What happens to an artist’s legacy when it is controlled by a corporation? Luis Barragán was one of Mexico’s greatest architects—if not one of the 2oth century’s greatest. His colourful geometric buildings pepper Mexico, testaments to a modernist architecture that considered the poetry of light and space. It’s no wonder Brooklyn-based visual artist and filmmaker Jill Magid fell in love. But she wasn’t the only one. Following Barragán’s death in 1988, his personal archive remained in Mexico, where his home and studio in the capital comprise a UNESCO World Heritage Site. But his professional archive—thousands of documents including sketches, models and notes—were bought by a Swiss furniture design company as a gift to its owner’s then-fiancée—and Barragán admirer—Federica Zanco. Since 1995, Zanco has guarded the archives (as well as the rights to Barragán’s name and work) possessively, all but refusing public access.

The Proposal is billed as a “post-mortem love triangle” and the description is apt. While a central focus of the film is the often-obsessive love one may hold for a cherished artist, Barragán is not the only love object in view. In the opening frames, we hear Magid reading aloud a letter she has addressed to “Dearest Federica,” describing the relationship they have built at a distance over three years of correspondence, united by Barragán but divided by their respective desires: Magid for repatriation of the documents to Mexico and Federica determined to hold onto them. It is a love letter of sorts—one of many Magid has sent Federica in an epistolary cat-and-mouse game, imploring her to consider her request.

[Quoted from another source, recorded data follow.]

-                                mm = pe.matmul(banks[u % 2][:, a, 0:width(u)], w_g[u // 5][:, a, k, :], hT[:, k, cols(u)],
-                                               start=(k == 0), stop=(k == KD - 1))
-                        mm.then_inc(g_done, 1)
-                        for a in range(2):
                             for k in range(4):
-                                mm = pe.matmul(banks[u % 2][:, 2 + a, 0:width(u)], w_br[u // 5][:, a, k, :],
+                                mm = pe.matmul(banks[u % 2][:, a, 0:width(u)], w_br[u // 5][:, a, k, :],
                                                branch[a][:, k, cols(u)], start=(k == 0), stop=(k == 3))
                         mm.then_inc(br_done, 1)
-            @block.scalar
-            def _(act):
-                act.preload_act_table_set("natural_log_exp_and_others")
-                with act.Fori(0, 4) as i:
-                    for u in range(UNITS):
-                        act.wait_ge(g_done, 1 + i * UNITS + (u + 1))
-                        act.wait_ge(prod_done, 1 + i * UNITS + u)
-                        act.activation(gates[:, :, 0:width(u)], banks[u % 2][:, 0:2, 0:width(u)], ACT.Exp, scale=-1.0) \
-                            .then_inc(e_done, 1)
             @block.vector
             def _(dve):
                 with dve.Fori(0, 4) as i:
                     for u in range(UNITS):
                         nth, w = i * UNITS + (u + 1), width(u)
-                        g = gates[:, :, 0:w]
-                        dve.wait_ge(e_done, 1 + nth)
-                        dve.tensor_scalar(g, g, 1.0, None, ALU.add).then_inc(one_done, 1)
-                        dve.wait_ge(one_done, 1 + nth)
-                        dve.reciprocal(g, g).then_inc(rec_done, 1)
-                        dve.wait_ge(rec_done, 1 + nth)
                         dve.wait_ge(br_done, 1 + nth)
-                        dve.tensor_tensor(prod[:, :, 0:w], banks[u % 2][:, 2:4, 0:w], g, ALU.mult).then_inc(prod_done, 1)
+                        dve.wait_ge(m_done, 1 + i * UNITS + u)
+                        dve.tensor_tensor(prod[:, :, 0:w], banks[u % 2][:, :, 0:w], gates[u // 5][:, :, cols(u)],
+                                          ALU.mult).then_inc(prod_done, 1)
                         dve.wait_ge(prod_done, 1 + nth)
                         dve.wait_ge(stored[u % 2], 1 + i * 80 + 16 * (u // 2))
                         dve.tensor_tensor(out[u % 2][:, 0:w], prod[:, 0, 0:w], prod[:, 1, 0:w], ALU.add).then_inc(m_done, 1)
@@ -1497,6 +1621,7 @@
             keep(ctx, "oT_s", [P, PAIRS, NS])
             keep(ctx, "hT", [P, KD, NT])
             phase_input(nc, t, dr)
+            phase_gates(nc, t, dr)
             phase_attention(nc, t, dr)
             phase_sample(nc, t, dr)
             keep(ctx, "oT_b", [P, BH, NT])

What follows is one of the most fascinating and unusual projects in recent art history, and an elegant, hypnotic thriller full of richly layered questions concerning the politics of death, ownership, and capitalism’s testy relationship to art. Magid’s final titular proposal to Federica (documented in two New Yorker articles) is an offer that has alternately been called “morbid” and “ingenious”. It is undoubtedly, however, a work of art in itself—unorthodox and controversial, but also beautiful and oddly, but fittingly, romantic. The film is part of this same conceptual work, another piece in the puzzle Magid has constructed around Barragán’s legacy: personal, intimate and elegiac, allowing us to consider the myriad ways narratives are constructed, both in life and after it.

The Proposal runs from September 6 to 12, 2019 at Vancity Theatre, 1181 Seymour Street, Vancouver, B.C.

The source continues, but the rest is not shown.